В таком вот состоянии Борис Слуцкий начал читать новый роман Ильи Эренбурга «Буря». «Я приходил домой и ложился на диван. Комната была большая и светлая, но стена, выходившая во двор, — сырая почти до потолка. Вода текла по ней зимой и летом, и грошовый гобелен, купленный отцом на толчке, — единственное украшение этой стены — был влажен, хоть выжимай. Под окнами стоял металлический шум. Иван Малявин гнул и гнул толстую проволоку в пружины, делал на продажу матрасы. Голова болела несильно, как раз настолько, чтобы можно было с интересом читать классика и прочно забывать к пятидесятой странице, что же делалось на первой. В библиотеки я не записывался, читал то, что было дома, — Тургенева, Толстого. Однажды, листая “Новый мир” с эренбурговской “Бурей”, я ощутил толчок совсем физический — один из героев романа писал (или читал) мои стихи — восемь строк из “Кельнской ямы”. Две или полторы страницы вокруг стихов довольно точно пересказывали мои военные записки. Я подумал, что диван и тихая безболезненная головная боль — это не навсегда. Было другое, и еще будет другое»[154]. Удивительная, фантастическая ситуация, под стать фантастическому времени и пространству, в котором жили Эренбург и Слуцкий. То, что сделал Эренбург с «Кельнской ямой», называется плагиат: он присвоил чужой текст. Но тот, чей текст был присвоен, не только не рассердился, не только не разозлился: он обрадовался, поскольку понял, что хоть одно его стихотворение, пусть и не под его именем, опубликовано. Значит, могут быть напечатаны и другие. Он понял: то, что он писал, нужно и важно. А будет ли под его текстом фамилия «Слуцкий» или другая, или, вообще, не будет ничьей фамилии — это не так уж и важно. В конце концов, он и сам писал в ранних романтических стихах: «Чтоб в синеньких книжках будущих школ не было нас для наших детей». В конце концов, он целую балладу сочинил до войны про астронома, которому плевать на личную славу — не плевать только на свое открытие. В конце концов, он еще напишет в стихотворении, которое будет считать лучшим своим стихотворением и посвятит погибшему Михаилу Кульчицкому: «За наши судьбы личные, за нашу славу общую!»

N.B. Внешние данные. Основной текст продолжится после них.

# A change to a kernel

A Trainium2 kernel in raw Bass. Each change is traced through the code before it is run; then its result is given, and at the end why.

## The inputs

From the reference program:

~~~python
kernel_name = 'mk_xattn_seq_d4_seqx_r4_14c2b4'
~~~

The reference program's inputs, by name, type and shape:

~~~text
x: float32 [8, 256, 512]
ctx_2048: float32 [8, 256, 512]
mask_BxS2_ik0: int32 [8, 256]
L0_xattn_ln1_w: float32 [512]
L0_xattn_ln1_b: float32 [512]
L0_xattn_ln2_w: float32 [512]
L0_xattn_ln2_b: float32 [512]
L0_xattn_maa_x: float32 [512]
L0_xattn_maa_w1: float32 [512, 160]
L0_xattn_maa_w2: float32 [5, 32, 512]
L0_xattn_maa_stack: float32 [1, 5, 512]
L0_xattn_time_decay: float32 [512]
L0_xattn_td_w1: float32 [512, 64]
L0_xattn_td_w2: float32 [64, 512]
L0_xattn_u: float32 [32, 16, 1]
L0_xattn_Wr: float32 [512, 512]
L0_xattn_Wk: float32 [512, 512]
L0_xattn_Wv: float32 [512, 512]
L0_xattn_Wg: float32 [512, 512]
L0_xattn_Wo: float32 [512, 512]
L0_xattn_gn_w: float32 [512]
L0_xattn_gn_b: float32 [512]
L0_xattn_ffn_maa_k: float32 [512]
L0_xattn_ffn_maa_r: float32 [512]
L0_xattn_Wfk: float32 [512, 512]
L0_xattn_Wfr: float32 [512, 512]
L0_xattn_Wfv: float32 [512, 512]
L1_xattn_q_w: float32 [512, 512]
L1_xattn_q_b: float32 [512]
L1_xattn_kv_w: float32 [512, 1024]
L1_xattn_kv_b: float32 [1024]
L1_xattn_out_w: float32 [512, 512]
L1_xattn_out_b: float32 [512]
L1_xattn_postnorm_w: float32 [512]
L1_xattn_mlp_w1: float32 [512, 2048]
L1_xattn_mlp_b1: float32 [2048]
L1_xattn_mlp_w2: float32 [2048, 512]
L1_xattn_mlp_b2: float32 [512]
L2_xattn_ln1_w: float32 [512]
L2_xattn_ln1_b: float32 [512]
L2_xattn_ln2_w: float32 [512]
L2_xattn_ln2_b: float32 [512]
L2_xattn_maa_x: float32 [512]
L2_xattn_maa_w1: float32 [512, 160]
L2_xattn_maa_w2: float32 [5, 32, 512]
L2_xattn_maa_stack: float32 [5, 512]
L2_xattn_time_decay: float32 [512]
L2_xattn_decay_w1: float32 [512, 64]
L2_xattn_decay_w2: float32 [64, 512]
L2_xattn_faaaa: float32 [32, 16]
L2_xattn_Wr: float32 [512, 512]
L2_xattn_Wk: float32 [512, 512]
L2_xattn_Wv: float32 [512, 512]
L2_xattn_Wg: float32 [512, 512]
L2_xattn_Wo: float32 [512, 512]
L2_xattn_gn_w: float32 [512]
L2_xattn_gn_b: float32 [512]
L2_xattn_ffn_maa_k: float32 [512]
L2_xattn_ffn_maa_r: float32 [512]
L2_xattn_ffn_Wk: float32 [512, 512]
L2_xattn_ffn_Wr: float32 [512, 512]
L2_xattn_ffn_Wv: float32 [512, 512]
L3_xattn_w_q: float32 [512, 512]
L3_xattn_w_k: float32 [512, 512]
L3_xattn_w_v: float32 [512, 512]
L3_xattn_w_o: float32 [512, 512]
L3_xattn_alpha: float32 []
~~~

Поэтому Слуцкий испытывает к Эренбургу, напечатавшему его текст, благодарность. Он понимает, что «стоит жить и работать стоит». С этого самого момента Борис Слуцкий принимается снова подбирать рифмы. С этого самого момента он начинает вновь писать стихи.

«Когда написалась первая дюжина и когда я почувствовал, что они могут интересовать не меня одного, я набросал краткий списочек писателей, мнение которых меня интересовало. Эренбург возглавил этот список. Я позвонил ему; он меня вспомнил. Я пришел к нему на улицу Горького.

Тщательно осведомившись о моих жизненных и литературных делах, Эренбург как-то неловко усмехнулся, протянул мне лист бумаги и сказал:

— А теперь напишем десяток любимых поэтов.

Это была игра московских студентов, очень обычная. Писали десяток лучших (редко дюжину) поэтов мира, или России, или советских, или десяток лучших молодых… Иногда писали десяток не лучших, а любимых. Однажды писали даже десяток худших.

Оказалось, что Эренбург, которому в то время было около шестидесяти, продолжал играть в эту игру… По сути, мы фиксировали в лицах, именах свои эстетики. Сравнивали их. Наверное, многое в наших отношениях определила схожесть этих списков. Мы играли в эту игру многие десятки раз»[155].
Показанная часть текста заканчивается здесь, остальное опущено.